== What you are asked to do ==
Return exactly the lines of the records below, starting at the line that contains "## Afterwards" and ending at the line that contains "### Why the", with both of those lines kept.

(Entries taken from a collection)
::::
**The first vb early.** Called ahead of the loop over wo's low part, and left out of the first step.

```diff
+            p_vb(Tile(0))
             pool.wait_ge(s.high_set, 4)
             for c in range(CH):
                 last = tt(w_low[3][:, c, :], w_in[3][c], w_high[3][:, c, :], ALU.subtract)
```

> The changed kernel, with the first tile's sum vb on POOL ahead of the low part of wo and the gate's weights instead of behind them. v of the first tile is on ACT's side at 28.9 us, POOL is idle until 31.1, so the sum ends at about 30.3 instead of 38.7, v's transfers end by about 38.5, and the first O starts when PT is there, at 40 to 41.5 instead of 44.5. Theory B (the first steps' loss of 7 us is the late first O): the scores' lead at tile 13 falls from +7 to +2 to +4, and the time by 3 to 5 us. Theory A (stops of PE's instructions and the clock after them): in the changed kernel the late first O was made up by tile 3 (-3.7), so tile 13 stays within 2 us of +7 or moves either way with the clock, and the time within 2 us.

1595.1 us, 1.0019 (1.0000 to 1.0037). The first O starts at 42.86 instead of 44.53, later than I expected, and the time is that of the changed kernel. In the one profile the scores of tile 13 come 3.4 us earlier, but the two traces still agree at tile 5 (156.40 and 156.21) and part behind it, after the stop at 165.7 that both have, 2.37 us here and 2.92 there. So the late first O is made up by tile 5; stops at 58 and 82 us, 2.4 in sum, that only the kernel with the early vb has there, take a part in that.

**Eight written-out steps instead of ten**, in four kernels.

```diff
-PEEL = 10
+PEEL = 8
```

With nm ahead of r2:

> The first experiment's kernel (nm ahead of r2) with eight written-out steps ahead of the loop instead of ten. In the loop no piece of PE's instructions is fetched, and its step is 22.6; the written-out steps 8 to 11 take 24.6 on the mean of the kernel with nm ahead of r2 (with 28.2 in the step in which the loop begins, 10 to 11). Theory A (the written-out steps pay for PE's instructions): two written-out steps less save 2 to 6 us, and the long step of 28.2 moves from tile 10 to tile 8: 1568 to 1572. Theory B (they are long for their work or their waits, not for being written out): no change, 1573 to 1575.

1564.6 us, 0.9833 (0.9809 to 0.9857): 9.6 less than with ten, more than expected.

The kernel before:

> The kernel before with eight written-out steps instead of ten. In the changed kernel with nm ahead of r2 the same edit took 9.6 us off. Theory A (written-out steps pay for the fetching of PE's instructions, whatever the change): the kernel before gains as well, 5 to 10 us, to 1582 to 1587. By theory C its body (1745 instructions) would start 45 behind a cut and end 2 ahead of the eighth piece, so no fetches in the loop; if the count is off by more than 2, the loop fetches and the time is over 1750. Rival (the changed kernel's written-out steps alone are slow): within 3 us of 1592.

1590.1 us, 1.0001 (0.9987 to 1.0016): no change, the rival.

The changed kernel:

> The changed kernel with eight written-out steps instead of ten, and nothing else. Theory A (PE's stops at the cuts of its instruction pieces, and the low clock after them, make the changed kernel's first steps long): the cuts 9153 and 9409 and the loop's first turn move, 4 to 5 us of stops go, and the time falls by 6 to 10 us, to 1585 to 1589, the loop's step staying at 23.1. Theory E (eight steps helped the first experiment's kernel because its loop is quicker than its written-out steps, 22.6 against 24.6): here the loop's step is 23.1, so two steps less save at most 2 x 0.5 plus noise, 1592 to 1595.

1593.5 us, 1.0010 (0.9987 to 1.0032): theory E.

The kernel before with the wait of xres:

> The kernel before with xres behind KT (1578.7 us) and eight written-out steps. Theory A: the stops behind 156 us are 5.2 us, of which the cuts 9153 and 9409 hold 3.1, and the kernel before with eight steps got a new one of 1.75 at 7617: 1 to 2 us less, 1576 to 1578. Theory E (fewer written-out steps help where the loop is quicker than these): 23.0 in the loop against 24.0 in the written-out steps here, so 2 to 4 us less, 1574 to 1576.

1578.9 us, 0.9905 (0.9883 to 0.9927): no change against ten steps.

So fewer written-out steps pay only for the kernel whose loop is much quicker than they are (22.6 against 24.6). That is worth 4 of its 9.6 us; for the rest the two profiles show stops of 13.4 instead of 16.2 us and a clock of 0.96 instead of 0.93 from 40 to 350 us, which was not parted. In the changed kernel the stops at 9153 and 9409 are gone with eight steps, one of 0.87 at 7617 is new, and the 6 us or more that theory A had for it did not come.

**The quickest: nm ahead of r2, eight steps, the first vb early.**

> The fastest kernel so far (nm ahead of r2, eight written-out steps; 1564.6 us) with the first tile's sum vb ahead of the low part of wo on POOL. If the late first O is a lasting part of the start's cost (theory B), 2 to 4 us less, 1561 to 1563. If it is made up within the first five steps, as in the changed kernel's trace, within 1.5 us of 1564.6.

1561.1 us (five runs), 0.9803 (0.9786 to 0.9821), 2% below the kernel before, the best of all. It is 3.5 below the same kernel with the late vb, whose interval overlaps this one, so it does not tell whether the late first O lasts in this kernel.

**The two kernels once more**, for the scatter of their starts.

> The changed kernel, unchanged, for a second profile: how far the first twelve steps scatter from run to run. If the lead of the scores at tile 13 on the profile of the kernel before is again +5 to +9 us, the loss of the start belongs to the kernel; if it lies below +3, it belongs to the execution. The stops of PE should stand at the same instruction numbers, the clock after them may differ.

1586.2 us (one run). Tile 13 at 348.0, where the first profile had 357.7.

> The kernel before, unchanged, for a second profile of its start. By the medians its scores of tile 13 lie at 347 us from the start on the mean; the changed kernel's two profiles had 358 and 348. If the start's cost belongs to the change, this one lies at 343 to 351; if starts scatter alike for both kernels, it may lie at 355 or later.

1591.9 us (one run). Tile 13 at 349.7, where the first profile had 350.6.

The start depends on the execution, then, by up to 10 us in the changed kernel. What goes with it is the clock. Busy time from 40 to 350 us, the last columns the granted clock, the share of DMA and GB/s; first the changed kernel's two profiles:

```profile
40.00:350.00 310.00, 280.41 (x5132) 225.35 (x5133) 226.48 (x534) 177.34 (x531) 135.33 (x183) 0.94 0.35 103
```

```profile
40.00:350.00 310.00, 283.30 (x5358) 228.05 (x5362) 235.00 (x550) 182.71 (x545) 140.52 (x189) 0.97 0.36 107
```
::::
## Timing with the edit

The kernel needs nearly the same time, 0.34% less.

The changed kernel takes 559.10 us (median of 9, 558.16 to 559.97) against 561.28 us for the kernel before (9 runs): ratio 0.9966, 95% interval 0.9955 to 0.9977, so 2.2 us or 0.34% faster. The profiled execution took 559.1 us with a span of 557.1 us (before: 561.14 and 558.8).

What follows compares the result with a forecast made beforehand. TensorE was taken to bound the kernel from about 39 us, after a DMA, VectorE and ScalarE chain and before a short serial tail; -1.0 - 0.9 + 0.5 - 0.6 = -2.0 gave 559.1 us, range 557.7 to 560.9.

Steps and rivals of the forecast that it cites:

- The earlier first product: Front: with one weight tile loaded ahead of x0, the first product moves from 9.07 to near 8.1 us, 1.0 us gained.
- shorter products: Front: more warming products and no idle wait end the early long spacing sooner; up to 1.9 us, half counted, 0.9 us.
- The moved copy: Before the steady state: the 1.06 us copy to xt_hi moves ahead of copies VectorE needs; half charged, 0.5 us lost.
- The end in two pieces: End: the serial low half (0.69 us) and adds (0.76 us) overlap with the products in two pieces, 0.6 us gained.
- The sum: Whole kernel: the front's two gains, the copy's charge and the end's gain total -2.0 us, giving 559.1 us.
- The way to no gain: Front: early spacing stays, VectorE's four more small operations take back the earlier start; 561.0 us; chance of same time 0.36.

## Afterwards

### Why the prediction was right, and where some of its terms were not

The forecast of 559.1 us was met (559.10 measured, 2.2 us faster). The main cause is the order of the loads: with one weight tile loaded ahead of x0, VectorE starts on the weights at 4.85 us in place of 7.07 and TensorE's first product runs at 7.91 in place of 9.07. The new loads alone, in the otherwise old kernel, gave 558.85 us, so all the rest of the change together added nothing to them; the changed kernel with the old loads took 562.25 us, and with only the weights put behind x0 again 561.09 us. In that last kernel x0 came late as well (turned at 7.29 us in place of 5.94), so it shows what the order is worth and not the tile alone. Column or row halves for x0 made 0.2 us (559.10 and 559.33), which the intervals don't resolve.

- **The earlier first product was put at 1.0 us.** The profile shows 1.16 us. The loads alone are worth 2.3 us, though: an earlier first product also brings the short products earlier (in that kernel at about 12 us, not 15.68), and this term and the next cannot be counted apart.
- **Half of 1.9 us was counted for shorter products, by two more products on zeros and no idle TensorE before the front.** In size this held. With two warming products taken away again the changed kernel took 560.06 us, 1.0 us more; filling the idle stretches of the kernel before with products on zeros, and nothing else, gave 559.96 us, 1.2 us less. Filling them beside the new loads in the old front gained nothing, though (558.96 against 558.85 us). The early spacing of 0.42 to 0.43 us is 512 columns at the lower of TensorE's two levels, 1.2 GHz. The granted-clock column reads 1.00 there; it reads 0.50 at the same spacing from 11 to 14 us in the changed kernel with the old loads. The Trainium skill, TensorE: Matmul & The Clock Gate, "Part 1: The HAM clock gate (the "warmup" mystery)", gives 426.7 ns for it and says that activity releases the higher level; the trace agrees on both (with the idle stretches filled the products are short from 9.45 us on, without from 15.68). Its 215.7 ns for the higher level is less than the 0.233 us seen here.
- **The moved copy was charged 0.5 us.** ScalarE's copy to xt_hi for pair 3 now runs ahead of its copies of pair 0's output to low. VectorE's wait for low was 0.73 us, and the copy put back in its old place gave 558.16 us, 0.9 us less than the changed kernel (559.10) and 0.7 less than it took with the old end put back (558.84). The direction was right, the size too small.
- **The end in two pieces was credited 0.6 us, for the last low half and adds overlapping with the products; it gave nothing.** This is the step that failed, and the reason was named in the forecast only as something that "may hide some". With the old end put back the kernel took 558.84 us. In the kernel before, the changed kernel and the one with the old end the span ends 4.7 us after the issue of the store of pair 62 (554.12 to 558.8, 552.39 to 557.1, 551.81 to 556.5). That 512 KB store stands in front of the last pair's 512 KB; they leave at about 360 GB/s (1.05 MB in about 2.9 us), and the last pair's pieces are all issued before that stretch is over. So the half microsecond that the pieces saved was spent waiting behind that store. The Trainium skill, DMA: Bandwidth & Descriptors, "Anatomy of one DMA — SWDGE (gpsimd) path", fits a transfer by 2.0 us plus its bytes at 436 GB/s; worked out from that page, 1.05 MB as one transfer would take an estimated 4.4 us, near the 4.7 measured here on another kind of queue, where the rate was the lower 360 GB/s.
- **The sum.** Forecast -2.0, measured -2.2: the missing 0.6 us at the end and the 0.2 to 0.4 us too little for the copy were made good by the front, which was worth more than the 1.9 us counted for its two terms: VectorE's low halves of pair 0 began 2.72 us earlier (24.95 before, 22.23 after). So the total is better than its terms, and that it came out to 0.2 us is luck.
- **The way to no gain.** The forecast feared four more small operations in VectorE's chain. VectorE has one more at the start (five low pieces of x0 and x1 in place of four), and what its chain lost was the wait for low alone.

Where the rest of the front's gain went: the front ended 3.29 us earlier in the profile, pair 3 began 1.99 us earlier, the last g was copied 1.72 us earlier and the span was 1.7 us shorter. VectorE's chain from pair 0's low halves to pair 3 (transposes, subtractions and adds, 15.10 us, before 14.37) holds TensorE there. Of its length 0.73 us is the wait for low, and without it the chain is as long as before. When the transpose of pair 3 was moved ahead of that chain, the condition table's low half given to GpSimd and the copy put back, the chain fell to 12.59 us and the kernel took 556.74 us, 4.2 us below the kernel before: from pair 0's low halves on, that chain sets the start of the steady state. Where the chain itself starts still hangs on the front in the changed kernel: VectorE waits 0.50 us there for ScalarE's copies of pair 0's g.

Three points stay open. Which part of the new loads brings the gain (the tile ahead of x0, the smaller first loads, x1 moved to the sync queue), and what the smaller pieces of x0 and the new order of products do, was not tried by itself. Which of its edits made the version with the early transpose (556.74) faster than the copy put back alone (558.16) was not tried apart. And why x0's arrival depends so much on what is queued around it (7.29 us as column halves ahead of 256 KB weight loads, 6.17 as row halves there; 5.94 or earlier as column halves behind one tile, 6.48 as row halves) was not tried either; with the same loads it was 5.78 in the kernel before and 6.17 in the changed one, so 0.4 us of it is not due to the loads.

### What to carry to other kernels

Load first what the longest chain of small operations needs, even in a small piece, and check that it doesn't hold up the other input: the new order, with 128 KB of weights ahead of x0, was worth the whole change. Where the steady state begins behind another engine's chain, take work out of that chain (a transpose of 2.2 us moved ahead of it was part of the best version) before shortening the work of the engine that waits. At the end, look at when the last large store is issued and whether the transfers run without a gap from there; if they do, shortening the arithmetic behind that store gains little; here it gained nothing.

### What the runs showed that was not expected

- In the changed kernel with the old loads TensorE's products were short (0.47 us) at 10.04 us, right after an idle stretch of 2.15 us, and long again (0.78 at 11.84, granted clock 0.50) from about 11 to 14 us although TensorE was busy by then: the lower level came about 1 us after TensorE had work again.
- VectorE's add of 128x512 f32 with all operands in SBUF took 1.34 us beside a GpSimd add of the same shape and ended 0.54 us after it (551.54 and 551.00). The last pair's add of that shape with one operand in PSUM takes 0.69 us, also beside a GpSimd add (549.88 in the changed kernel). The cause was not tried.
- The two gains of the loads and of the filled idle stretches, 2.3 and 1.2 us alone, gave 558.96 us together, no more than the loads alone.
::::
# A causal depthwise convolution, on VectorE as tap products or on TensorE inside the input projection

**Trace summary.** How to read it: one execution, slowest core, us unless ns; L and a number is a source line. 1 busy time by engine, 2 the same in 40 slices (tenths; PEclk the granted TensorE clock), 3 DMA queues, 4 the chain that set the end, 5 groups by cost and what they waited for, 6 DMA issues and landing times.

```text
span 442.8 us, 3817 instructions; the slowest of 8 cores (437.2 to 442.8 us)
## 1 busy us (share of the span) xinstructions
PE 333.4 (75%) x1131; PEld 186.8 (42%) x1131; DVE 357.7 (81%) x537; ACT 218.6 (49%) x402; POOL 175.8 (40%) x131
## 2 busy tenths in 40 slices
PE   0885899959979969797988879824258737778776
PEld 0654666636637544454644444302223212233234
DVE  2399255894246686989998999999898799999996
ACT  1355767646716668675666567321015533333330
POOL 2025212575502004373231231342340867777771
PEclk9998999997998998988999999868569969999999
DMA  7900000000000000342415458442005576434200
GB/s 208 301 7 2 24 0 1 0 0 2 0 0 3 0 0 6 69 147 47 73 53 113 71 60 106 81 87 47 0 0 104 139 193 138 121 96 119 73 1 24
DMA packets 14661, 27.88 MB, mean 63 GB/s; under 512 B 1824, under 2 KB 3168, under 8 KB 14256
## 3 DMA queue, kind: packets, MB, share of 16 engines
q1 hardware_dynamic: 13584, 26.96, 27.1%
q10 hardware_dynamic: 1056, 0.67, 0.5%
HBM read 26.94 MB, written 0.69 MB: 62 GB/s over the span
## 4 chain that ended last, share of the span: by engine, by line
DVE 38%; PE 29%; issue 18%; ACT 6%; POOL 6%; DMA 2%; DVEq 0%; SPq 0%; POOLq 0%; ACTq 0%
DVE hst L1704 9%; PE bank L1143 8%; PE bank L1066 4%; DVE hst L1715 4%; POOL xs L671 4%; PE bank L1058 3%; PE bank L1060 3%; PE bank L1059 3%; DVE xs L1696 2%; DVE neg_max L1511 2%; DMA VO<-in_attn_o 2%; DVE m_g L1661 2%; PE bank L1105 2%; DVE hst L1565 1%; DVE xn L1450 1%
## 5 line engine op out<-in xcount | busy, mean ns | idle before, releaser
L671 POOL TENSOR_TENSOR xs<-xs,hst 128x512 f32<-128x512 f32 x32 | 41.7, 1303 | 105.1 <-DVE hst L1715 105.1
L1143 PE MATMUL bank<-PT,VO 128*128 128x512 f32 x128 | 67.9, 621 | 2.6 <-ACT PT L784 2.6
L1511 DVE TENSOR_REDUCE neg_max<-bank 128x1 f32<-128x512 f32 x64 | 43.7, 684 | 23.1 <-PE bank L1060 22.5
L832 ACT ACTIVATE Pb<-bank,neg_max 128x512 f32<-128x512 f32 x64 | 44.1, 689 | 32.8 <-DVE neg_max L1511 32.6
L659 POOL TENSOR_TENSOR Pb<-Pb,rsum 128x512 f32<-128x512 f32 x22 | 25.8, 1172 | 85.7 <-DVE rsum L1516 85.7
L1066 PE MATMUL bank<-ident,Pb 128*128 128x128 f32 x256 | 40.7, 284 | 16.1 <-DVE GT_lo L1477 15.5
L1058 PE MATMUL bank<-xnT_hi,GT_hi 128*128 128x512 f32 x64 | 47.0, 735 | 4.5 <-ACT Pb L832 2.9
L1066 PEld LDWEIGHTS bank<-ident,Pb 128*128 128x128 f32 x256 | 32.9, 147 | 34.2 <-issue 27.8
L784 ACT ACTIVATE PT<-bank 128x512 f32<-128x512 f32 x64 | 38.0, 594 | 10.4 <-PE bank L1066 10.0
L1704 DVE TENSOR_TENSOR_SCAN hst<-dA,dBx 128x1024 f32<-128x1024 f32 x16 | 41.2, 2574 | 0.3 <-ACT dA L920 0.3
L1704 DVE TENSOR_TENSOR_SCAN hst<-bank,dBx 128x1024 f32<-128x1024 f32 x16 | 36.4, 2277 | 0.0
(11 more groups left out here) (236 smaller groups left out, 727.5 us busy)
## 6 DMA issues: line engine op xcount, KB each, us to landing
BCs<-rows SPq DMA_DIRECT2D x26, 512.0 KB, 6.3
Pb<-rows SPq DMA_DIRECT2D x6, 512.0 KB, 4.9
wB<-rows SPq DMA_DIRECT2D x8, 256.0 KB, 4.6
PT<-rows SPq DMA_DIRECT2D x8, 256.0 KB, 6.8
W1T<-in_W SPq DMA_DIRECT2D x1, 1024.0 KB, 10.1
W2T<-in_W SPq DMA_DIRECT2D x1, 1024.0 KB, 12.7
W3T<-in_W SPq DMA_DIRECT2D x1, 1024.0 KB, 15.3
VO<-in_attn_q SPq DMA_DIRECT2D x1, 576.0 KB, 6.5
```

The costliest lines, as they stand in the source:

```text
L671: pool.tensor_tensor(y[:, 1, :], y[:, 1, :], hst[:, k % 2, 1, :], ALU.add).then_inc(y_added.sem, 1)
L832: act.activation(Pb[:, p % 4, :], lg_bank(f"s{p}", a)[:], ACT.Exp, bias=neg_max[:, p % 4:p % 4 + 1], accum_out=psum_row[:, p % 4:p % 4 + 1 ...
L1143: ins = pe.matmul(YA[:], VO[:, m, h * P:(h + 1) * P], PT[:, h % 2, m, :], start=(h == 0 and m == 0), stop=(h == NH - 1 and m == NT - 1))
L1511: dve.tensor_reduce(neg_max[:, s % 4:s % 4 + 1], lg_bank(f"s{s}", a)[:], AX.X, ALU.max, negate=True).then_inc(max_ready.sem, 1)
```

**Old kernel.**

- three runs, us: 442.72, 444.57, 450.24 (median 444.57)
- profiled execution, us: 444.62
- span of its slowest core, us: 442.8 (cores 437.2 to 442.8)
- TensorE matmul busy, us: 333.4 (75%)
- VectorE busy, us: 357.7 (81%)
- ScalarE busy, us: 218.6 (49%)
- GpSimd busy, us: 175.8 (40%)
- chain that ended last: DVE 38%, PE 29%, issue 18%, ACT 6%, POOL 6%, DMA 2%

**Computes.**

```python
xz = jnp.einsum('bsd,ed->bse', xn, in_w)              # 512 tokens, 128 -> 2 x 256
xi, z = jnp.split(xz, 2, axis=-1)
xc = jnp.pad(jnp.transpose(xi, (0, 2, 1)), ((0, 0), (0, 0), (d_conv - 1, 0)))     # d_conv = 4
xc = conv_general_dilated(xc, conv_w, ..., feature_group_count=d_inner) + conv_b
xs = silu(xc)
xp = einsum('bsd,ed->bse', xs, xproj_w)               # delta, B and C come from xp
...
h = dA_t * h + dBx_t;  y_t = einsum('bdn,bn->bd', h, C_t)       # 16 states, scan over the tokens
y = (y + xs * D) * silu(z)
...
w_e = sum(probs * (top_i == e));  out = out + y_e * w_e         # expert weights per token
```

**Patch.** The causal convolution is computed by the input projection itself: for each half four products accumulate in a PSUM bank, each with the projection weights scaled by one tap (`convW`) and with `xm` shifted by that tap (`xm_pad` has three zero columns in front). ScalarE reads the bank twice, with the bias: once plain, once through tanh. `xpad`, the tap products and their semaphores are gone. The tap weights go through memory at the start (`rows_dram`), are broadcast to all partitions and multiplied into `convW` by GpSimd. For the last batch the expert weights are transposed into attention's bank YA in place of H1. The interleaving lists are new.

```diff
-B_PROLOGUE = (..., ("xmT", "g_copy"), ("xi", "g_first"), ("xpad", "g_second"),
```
::::
== Output for this task ==
## Afterwards

### Why the prediction was right, and where some of its terms were not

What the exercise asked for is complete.